(GIVEN DATA)
---*---

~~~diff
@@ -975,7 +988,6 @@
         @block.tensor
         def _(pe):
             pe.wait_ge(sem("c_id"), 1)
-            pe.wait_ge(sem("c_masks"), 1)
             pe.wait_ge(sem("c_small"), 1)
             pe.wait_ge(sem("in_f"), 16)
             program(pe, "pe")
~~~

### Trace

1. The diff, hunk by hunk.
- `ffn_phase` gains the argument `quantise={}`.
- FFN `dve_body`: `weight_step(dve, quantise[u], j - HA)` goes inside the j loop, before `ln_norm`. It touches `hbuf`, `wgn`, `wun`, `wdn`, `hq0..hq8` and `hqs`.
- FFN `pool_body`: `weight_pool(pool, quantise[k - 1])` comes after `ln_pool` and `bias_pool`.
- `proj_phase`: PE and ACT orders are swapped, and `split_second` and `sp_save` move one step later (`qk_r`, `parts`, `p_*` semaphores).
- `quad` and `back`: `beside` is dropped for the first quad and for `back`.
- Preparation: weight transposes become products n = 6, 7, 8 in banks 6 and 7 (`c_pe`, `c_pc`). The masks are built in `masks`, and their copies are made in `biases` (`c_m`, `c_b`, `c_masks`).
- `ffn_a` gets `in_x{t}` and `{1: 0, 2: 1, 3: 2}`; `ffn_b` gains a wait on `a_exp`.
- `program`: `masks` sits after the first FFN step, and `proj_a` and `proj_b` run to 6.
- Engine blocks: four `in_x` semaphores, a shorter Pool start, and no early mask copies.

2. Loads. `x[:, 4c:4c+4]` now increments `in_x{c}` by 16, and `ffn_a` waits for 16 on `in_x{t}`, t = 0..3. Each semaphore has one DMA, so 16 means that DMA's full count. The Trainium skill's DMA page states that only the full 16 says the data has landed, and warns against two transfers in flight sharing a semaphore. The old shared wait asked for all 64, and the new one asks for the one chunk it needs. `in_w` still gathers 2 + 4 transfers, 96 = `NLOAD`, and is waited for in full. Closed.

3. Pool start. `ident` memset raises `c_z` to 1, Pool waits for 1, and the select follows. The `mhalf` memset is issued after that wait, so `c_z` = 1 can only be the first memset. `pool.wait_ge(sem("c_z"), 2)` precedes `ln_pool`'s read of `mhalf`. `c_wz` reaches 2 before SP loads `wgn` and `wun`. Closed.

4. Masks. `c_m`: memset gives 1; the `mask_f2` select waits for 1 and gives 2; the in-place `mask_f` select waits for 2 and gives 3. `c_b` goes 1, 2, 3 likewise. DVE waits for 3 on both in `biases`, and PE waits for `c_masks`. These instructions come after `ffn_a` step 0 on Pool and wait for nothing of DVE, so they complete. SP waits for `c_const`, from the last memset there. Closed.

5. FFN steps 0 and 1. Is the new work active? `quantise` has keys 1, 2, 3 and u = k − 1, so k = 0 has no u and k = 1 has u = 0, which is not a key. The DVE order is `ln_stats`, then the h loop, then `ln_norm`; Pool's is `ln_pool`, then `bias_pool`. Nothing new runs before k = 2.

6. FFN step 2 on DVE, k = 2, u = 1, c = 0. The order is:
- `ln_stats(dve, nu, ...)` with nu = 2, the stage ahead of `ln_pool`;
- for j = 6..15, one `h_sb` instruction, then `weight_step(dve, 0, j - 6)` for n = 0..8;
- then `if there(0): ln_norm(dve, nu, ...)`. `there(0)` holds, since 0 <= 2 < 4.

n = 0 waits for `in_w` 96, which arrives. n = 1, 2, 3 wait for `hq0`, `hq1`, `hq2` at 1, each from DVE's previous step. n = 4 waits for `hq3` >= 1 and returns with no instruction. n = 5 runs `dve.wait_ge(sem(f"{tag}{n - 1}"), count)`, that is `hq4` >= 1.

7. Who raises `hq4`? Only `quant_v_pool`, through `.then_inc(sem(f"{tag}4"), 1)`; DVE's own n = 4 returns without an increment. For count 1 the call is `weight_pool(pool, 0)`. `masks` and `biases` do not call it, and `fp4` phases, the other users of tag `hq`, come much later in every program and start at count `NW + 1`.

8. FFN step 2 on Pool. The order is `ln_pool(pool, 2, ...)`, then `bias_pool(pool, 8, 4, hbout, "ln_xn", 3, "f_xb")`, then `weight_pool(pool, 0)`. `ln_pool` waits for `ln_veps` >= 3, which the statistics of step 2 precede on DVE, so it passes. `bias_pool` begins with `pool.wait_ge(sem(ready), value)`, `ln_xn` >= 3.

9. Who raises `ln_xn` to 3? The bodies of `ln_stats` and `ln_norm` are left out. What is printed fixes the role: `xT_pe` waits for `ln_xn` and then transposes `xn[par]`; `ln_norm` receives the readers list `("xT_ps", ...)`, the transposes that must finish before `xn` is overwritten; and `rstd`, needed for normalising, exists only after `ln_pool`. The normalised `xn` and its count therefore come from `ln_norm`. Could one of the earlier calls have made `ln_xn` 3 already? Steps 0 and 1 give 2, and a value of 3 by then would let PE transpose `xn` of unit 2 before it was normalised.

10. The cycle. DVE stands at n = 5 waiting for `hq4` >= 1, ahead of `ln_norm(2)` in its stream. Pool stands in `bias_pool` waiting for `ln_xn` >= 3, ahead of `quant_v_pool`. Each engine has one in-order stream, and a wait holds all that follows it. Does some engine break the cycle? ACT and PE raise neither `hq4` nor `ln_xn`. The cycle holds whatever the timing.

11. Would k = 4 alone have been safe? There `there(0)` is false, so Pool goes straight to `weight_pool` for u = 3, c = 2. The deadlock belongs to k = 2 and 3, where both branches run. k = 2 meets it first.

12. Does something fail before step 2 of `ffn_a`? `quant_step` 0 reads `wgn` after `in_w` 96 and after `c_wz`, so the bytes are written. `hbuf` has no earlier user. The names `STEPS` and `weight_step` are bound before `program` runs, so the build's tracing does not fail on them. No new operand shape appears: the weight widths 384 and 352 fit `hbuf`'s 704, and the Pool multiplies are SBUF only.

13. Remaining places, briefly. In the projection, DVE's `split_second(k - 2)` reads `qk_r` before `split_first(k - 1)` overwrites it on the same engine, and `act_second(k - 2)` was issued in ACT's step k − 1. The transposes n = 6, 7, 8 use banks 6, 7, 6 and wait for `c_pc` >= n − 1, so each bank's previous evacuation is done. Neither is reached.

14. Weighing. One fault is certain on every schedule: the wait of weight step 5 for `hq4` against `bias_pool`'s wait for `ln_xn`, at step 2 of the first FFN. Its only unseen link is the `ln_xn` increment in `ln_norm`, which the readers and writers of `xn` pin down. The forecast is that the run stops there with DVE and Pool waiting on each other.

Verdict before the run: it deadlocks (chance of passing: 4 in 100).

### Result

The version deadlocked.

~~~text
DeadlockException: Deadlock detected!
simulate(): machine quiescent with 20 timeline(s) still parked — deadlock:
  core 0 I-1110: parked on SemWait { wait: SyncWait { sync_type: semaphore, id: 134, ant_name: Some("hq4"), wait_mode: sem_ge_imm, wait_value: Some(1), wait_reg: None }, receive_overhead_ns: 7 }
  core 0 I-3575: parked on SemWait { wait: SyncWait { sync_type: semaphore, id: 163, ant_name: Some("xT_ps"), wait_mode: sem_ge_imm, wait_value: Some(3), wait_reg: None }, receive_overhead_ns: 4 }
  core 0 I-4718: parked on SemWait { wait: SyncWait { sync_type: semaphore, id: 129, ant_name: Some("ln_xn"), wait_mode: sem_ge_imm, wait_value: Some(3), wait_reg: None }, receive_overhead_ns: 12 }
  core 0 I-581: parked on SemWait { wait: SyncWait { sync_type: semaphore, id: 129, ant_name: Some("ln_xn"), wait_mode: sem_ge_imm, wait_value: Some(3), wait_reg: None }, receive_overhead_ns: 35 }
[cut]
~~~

---*---

(EXERCISE DIRECTIONS)
The answer must be the full listing, repeated exactly.

(TASK ANSWER)
~~~diff
@@ -975,7 +988,6 @@
         @block.tensor
         def _(pe):
             pe.wait_ge(sem("c_id"), 1)
-            pe.wait_ge(sem("c_masks"), 1)
             pe.wait_ge(sem("c_small"), 1)
             pe.wait_ge(sem("in_f"), 16)
             program(pe, "pe")
~~~

### Trace

1. The diff, hunk by hunk.
- `ffn_phase` gains the argument `quantise={}`.
- FFN `dve_body`: `weight_step(dve, quantise[u], j - HA)` goes inside the j loop, before `ln_norm`. It touches `hbuf`, `wgn`, `wun`, `wdn`, `hq0..hq8` and `hqs`.
- FFN `pool_body`: `weight_pool(pool, quantise[k - 1])` comes after `ln_pool` and `bias_pool`.
- `proj_phase`: PE and ACT orders are swapped, and `split_second` and `sp_save` move one step later (`qk_r`, `parts`, `p_*` semaphores).
- `quad` and `back`: `beside` is dropped for the first quad and for `back`.
- Preparation: weight transposes become products n = 6, 7, 8 in banks 6 and 7 (`c_pe`, `c_pc`). The masks are built in `masks`, and their copies are made in `biases` (`c_m`, `c_b`, `c_masks`).
- `ffn_a` gets `in_x{t}` and `{1: 0, 2: 1, 3: 2}`; `ffn_b` gains a wait on `a_exp`.
- `program`: `masks` sits after the first FFN step, and `proj_a` and `proj_b` run to 6.
- Engine blocks: four `in_x` semaphores, a shorter Pool start, and no early mask copies.

2. Loads. `x[:, 4c:4c+4]` now increments `in_x{c}` by 16, and `ffn_a` waits for 16 on `in_x{t}`, t = 0..3. Each semaphore has one DMA, so 16 means that DMA's full count. The Trainium skill's DMA page states that only the full 16 says the data has landed, and warns against two transfers in flight sharing a semaphore. The old shared wait asked for all 64, and the new one asks for the one chunk it needs. `in_w` still gathers 2 + 4 transfers, 96 = `NLOAD`, and is waited for in full. Closed.

3. Pool start. `ident` memset raises `c_z` to 1, Pool waits for 1, and the select follows. The `mhalf` memset is issued after that wait, so `c_z` = 1 can only be the first memset. `pool.wait_ge(sem("c_z"), 2)` precedes `ln_pool`'s read of `mhalf`. `c_wz` reaches 2 before SP loads `wgn` and `wun`. Closed.

4. Masks. `c_m`: memset gives 1; the `mask_f2` select waits for 1 and gives 2; the in-place `mask_f` select waits for 2 and gives 3. `c_b` goes 1, 2, 3 likewise. DVE waits for 3 on both in `biases`, and PE waits for `c_masks`. These instructions come after `ffn_a` step 0 on Pool and wait for nothing of DVE, so they complete. SP waits for `c_const`, from the last memset there. Closed.

5. FFN steps 0 and 1. Is the new work active? `quantise` has keys 1, 2, 3 and u = k − 1, so k = 0 has no u and k = 1 has u = 0, which is not a key. The DVE order is `ln_stats`, then the h loop, then `ln_norm`; Pool's is `ln_pool`, then `bias_pool`. Nothing new runs before k = 2.

6. FFN step 2 on DVE, k = 2, u = 1, c = 0. The order is:
- `ln_stats(dve, nu, ...)` with nu = 2, the stage ahead of `ln_pool`;
- for j = 6..15, one `h_sb` instruction, then `weight_step(dve, 0, j - 6)` for n = 0..8;
- then `if there(0): ln_norm(dve, nu, ...)`. `there(0)` holds, since 0 <= 2 < 4.

n = 0 waits for `in_w` 96, which arrives. n = 1, 2, 3 wait for `hq0`, `hq1`, `hq2` at 1, each from DVE's previous step. n = 4 waits for `hq3` >= 1 and returns with no instruction. n = 5 runs `dve.wait_ge(sem(f"{tag}{n - 1}"), count)`, that is `hq4` >= 1.

7. Who raises `hq4`? Only `quant_v_pool`, through `.then_inc(sem(f"{tag}4"), 1)`; DVE's own n = 4 returns without an increment. For count 1 the call is `weight_pool(pool, 0)`. `masks` and `biases` do not call it, and `fp4` phases, the other users of tag `hq`, come much later in every program and start at count `NW + 1`.

8. FFN step 2 on Pool. The order is `ln_pool(pool, 2, ...)`, then `bias_pool(pool, 8, 4, hbout, "ln_xn", 3, "f_xb")`, then `weight_pool(pool, 0)`. `ln_pool` waits for `ln_veps` >= 3, which the statistics of step 2 precede on DVE, so it passes. `bias_pool` begins with `pool.wait_ge(sem(ready), value)`, `ln_xn` >= 3.

9. Who raises `ln_xn` to 3? The bodies of `ln_stats` and `ln_norm` are left out. What is printed fixes the role: `xT_pe` waits for `ln_xn` and then transposes `xn[par]`; `ln_norm` receives the readers list `("xT_ps", ...)`, the transposes that must finish before `xn` is overwritten; and `rstd`, needed for normalising, exists only after `ln_pool`. The normalised `xn` and its count therefore come from `ln_norm`. Could one of the earlier calls have made `ln_xn` 3 already? Steps 0 and 1 give 2, and a value of 3 by then would let PE transpose `xn` of unit 2 before it was normalised.

10. The cycle. DVE stands at n = 5 waiting for `hq4` >= 1, ahead of `ln_norm(2)` in its stream. Pool stands in `bias_pool` waiting for `ln_xn` >= 3, ahead of `quant_v_pool`. Each engine has one in-order stream, and a wait holds all that follows it. Does some engine break the cycle? ACT and PE raise neither `hq4` nor `ln_xn`. The cycle holds whatever the timing.

11. Would k = 4 alone have been safe? There `there(0)` is false, so Pool goes straight to `weight_pool` for u = 3, c = 2. The deadlock belongs to k = 2 and 3, where both branches run. k = 2 meets it first.

12. Does something fail before step 2 of `ffn_a`? `quant_step` 0 reads `wgn` after `in_w` 96 and after `c_wz`, so the bytes are written. `hbuf` has no earlier user. The names `STEPS` and `weight_step` are bound before `program` runs, so the build's tracing does not fail on them. No new operand shape appears: the weight widths 384 and 352 fit `hbuf`'s 704, and the Pool multiplies are SBUF only.

13. Remaining places, briefly. In the projection, DVE's `split_second(k - 2)` reads `qk_r` before `split_first(k - 1)` overwrites it on the same engine, and `act_second(k - 2)` was issued in ACT's step k − 1. The transposes n = 6, 7, 8 use banks 6, 7, 6 and wait for `c_pc` >= n − 1, so each bank's previous evacuation is done. Neither is reached.

14. Weighing. One fault is certain on every schedule: the wait of weight step 5 for `hq4` against `bias_pool`'s wait for `ln_xn`, at step 2 of the first FFN. Its only unseen link is the `ln_xn` increment in `ln_norm`, which the readers and writers of `xn` pin down. The forecast is that the run stops there with DVE and Pool waiting on each other.

Verdict before the run: it deadlocks (chance of passing: 4 in 100).

### Result

The version deadlocked.

~~~text
DeadlockException: Deadlock detected!
simulate(): machine quiescent with 20 timeline(s) still parked — deadlock:
  core 0 I-1110: parked on SemWait { wait: SyncWait { sync_type: semaphore, id: 134, ant_name: Some("hq4"), wait_mode: sem_ge_imm, wait_value: Some(1), wait_reg: None }, receive_overhead_ns: 7 }
  core 0 I-3575: parked on SemWait { wait: SyncWait { sync_type: semaphore, id: 163, ant_name: Some("xT_ps"), wait_mode: sem_ge_imm, wait_value: Some(3), wait_reg: None }, receive_overhead_ns: 4 }
  core 0 I-4718: parked on SemWait { wait: SyncWait { sync_type: semaphore, id: 129, ant_name: Some("ln_xn"), wait_mode: sem_ge_imm, wait_value: Some(3), wait_reg: None }, receive_overhead_ns: 12 }
  core 0 I-581: parked on SemWait { wait: SyncWait { sync_type: semaphore, id: 129, ant_name: Some("ln_xn"), wait_mode: sem_ge_imm, wait_value: Some(3), wait_reg: None }, receive_overhead_ns: 35 }
[cut]
~~~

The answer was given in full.